Comics Prehistory: Transformers #1

Transformers 1According to Mike’s Amazing World of Marvel Comics, Transformers #1 hit the stands on May 29, 1984.  This would have been around the time that I was finishing up the first grade, and while I can’t exactly recall everything I got for my seventh birthday, I’m pretty sure that in the very least by the time I hit the beginning of second grade, I owned at least one Transformer–and it was probably Huffer.  I was still pretty much unaware of anything related to comic books or comic stores, aside from what I saw in my local stationary stores, so the idea of a Transformers comic book would have completely passed me by.  In fact, I’m pretty sure that it passed by a number of people my age at that point, even if the toys and television show didn’t.

What I do know about acquiring it is that I got this at the same place I got a few comic books in those days of single-digit ages, a birthday party.  At some point in the early 1980s, a parent or two figured out that if you had a dozen kids, mostly boys, at a birthday party and you had to give something away for a goody bag and didn’t want to ply them with candy, spending about $10 on a few Marvel three-packs was a great idea.  And indeed it was.  I walked away from a few birthday parties at the time with a comic book that I read cover to cover several times over, eventually rolling the spines or nearly completely taking the covers off until they eventually disappeared down whatever memory hole your childhood belongings eventually go.  And while the strategy of putting a comic from a three-pack was nearly perfect (a not-so-perfect example will be the penultimate entry in this series of posts), I wasn’t thinking much about the quality of the comics I was getting in 1984.  I was excited to get something better than a ball on a paddle.

Transformers #1 is, as the cover by Bill Sienkewitz tells us, #1 in a four-issue limited series.  I used to love seeing the “… in a four-issue limited series” label on the top of a Marvel comic book in the same way that I loved the colored bar with “4 part mini series” or “12 part maxi series” running along the top of DC’s comics at the same time.  To me, it seemed like there was something special about the comic that I was going to read–plus, it meant that convincing my parents that further comics needed to be purchased was a good idea because a limited series meant it had an end and therefore less of a commitment.

Then again, it’s not like I ever owned any other part of the original limited series that featured the Transformers.  A friend at one point had a copy of issue #4 and let me read it, and I know that issue #3 was one of the more expensive back issues to get a few years later because the black-suited Spider-Man made an appearance (and I believe this has also caused some issue when it comes to the reprints of the series), but I wouldn’t pick up the adventures of my favorite metamorphing toys until the first issue of the ongoing series, which was #5.  And while they will be a big part of the “Origin Story” podcast miniseries, the Transformers comics never had the impact on me the way that G.I. Joe eventually would.

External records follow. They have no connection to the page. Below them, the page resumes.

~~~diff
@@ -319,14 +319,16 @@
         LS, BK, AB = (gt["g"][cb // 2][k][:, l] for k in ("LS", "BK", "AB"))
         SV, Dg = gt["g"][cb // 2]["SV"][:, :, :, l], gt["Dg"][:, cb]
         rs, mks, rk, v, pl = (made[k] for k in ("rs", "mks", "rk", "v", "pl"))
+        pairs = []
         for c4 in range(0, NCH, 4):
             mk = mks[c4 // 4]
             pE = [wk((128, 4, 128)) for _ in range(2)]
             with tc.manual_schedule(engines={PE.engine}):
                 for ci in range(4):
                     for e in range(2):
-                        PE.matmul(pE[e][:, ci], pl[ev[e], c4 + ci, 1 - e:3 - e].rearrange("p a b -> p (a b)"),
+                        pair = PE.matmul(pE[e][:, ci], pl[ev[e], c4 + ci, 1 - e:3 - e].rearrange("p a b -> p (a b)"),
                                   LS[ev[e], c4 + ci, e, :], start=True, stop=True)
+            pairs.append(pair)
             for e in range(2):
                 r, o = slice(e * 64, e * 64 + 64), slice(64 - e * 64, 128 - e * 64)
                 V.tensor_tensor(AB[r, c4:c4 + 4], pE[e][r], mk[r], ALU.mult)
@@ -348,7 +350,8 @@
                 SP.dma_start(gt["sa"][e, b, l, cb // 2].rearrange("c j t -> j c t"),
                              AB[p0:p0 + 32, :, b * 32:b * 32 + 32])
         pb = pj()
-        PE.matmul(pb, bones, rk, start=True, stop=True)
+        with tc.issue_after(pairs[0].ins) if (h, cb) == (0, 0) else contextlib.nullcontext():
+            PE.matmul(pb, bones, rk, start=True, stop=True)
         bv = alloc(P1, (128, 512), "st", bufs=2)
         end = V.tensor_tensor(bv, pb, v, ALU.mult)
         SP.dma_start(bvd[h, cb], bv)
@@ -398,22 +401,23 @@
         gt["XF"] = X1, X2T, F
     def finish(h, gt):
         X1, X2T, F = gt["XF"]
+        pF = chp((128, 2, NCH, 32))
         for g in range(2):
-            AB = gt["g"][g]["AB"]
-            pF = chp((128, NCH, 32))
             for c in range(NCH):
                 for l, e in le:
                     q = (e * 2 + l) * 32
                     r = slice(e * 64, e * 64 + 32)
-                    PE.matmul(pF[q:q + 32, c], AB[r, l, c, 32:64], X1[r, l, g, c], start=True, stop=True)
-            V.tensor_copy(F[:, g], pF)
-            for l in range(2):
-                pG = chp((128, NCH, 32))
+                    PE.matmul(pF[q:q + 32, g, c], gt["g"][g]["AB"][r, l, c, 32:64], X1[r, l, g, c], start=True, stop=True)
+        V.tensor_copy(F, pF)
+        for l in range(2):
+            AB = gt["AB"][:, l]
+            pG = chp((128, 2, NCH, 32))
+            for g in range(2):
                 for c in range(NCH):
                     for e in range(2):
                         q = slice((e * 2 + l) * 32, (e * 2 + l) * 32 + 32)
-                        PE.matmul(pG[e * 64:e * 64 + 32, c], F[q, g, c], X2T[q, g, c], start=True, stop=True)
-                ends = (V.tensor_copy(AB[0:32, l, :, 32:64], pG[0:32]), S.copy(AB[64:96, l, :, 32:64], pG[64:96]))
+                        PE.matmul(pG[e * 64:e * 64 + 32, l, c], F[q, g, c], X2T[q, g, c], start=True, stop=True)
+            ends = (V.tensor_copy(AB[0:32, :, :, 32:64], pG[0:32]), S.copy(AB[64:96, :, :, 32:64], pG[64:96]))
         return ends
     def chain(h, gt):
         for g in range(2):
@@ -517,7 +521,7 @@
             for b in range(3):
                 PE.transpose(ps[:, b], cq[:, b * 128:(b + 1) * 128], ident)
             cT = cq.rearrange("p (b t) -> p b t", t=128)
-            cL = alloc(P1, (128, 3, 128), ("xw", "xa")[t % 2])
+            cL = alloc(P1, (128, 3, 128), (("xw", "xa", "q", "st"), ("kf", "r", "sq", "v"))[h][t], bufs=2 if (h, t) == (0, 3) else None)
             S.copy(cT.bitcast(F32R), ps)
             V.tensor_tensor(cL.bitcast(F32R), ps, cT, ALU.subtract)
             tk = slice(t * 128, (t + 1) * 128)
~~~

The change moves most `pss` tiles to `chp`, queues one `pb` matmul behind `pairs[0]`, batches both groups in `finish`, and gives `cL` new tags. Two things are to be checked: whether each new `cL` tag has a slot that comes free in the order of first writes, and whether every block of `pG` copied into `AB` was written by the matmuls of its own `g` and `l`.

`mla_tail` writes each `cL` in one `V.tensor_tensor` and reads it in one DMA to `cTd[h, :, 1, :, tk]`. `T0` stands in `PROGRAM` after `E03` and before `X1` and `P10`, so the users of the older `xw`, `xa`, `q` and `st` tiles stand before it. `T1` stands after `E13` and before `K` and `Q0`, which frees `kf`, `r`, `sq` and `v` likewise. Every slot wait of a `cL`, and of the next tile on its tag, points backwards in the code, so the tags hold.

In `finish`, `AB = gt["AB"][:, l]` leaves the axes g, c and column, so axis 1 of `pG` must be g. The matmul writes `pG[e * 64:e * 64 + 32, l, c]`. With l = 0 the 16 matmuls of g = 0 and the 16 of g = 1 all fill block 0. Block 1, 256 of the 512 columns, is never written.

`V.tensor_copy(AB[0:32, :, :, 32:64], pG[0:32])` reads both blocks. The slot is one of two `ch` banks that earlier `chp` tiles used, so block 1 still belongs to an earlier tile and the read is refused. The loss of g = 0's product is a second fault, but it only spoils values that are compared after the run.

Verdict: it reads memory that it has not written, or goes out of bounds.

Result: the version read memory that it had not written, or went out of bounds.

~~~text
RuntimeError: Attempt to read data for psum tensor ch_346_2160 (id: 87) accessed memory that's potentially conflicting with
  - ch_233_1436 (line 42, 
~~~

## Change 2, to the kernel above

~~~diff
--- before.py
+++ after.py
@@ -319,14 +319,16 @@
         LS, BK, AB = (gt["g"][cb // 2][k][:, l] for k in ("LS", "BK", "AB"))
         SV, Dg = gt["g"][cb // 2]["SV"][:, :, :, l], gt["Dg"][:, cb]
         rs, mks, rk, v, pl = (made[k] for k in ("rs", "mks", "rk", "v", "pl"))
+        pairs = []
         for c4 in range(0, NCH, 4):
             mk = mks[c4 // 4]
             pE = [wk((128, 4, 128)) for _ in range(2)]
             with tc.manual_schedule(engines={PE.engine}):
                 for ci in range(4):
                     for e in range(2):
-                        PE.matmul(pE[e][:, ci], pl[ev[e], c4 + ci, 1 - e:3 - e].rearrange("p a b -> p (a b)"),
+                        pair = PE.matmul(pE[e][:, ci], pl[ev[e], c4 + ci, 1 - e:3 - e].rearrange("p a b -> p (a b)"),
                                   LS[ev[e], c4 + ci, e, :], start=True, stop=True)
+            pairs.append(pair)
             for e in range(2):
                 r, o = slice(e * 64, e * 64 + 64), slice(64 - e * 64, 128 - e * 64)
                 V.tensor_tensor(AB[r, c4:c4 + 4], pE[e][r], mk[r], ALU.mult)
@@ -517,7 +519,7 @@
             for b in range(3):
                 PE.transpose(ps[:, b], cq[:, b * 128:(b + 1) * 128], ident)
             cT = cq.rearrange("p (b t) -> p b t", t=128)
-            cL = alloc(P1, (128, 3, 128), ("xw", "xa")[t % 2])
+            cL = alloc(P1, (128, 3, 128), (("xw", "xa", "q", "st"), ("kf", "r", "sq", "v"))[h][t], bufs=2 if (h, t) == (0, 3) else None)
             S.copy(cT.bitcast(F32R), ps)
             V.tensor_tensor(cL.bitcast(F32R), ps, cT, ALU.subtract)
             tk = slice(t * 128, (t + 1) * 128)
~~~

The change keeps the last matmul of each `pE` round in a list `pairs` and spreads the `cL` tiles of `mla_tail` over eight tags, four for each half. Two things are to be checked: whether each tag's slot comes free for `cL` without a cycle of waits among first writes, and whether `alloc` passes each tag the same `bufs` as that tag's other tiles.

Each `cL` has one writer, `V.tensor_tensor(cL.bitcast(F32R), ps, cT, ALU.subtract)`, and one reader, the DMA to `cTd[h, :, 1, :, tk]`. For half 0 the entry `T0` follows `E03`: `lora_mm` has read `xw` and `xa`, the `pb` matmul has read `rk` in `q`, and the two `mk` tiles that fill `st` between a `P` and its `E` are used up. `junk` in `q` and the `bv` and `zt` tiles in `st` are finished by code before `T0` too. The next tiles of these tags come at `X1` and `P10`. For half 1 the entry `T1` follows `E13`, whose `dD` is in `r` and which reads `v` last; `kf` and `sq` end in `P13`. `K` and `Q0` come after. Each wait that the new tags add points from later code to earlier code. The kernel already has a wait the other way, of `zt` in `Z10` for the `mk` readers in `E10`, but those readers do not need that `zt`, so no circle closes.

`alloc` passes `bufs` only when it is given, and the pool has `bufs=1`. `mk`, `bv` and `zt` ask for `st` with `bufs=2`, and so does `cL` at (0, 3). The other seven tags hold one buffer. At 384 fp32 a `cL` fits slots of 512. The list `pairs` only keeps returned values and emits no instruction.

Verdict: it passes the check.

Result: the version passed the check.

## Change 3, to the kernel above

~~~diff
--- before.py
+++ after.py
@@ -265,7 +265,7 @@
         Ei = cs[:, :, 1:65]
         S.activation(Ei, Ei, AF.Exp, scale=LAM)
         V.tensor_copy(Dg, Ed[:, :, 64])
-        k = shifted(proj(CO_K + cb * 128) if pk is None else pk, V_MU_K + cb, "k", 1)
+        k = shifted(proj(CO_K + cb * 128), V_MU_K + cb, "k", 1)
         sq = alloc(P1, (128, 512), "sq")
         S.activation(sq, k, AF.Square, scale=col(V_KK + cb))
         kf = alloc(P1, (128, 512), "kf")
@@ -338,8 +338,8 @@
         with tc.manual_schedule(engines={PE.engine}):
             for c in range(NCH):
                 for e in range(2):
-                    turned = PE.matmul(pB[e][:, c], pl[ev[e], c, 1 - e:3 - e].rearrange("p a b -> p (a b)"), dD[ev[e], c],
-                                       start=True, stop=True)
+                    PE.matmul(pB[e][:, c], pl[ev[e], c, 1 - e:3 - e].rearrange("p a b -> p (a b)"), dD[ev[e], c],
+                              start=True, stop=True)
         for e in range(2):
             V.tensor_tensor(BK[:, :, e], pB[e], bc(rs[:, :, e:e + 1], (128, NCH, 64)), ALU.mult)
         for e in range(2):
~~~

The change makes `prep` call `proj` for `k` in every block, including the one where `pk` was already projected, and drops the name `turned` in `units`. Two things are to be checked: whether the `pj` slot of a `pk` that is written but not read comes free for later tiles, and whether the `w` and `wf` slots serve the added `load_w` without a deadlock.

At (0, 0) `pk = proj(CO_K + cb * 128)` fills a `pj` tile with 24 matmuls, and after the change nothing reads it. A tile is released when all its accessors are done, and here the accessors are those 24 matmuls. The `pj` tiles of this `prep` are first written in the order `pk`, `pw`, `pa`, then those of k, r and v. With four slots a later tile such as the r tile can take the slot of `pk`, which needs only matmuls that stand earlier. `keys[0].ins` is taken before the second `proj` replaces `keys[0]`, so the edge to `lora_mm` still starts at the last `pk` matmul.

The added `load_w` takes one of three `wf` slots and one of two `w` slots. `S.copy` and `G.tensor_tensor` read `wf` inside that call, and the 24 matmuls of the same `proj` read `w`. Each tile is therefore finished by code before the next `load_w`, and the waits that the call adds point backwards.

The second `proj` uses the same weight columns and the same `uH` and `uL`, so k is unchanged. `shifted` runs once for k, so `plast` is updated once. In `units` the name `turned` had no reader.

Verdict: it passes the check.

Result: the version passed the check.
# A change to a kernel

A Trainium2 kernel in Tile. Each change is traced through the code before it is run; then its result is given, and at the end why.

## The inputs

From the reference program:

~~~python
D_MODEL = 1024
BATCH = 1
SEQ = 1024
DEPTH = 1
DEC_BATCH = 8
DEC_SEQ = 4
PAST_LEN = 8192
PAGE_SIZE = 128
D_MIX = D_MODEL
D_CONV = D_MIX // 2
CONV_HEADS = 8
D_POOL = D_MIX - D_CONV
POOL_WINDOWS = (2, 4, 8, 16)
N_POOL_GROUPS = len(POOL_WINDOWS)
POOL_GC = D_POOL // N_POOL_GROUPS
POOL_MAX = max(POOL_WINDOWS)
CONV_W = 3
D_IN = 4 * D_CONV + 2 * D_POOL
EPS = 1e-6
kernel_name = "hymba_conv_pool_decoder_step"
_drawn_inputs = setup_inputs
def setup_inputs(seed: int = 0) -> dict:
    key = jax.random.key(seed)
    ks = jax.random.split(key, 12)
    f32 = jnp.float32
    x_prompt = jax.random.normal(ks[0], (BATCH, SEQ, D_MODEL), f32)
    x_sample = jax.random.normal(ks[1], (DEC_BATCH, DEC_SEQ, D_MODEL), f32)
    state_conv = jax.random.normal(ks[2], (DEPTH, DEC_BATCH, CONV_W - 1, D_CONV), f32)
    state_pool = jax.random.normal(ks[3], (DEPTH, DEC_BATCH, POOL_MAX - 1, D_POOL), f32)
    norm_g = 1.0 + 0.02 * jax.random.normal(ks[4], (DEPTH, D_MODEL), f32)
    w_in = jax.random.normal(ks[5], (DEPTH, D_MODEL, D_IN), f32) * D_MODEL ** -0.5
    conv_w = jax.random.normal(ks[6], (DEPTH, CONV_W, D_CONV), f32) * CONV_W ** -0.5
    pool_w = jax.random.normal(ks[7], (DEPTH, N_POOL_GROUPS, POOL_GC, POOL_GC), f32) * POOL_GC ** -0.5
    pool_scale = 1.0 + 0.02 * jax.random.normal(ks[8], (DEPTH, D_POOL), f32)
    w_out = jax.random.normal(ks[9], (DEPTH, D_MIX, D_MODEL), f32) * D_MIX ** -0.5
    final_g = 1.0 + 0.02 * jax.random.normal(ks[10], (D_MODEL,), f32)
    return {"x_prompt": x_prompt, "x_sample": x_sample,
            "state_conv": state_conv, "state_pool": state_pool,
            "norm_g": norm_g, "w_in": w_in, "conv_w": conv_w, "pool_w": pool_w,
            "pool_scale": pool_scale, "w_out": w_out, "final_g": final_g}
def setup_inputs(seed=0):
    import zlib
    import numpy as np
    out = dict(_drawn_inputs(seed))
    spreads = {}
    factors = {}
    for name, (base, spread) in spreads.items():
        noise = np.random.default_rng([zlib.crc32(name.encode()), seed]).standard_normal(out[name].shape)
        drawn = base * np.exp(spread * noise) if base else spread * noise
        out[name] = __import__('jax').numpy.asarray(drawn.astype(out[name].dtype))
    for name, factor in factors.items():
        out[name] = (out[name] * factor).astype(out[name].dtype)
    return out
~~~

The plot to the issue (which has no story title and was written by Bill Mantlo and Ralph Macchio with art by Frank Springer and Kim DeMulder) is everything you’d expect from a first issue of the era, especially one that is the first chapter of a miniseries–it’s mostly exposition and setup.  We start out on Cybertron, learn the history behind the war between the Autobots and Decepticons, a war that lasted 1,000 years and whose devastation and power sent the planet hurtling off course and its path took it directly toward an asteroid field.  Seeing the danger, Optimus Prime and his Autobots board a spaceship called The Ark and flee the planet.  The Decepticons, who have been spying on their opponents, follow suit, attack The Ark, and Prime steers The Ark toward Earth.  They land and are buried for millennia and eventually the ship’s computer wakes up to find themselves in 20th Century America.  Not distinguishing between opponents, it equips them with the ability to transform into vehicles of that world.

The Decepticons flee the ark and we get a few pages of character identification and Prime summing up how they got their and restating what their mission is.  Meanwhile, in Oregon, Buster and Spike Whitwicky work in their repair shop and Buster eventually comes across Bumblebee and some other Autobots who are doing some recon and exploring the world.  Suddenly, the Decepticons attack and Buster manages to hop into Bumblebee and escape to the garage, where they first hear the car speak, “Help me, please!  I’m dying!”

I suppose I never bought the next issue because by the time I got it, it was already a back issue and Transformers were on the rise, so the price would have been too much.  I suppose I could have asked my parents to purchase the very three-pack that my copy of the book was taken from, but i was interested in getting them to buy me action figures.  It would would take a couple of years for that to change.

Coming Next Month: Superman: The Secret Years


One comment

  1. I bought this one at a Becker’s (now defunct convenience store). I got the whole series, but was unhappy when my four-part series was rewritten into an ongoing series. I didn’t get too many after that.
    The cover on this issue was fantastic.
    I, like you, really loved the mini series idea. There were some great ones (including The Secret Wars) and there were a few flops.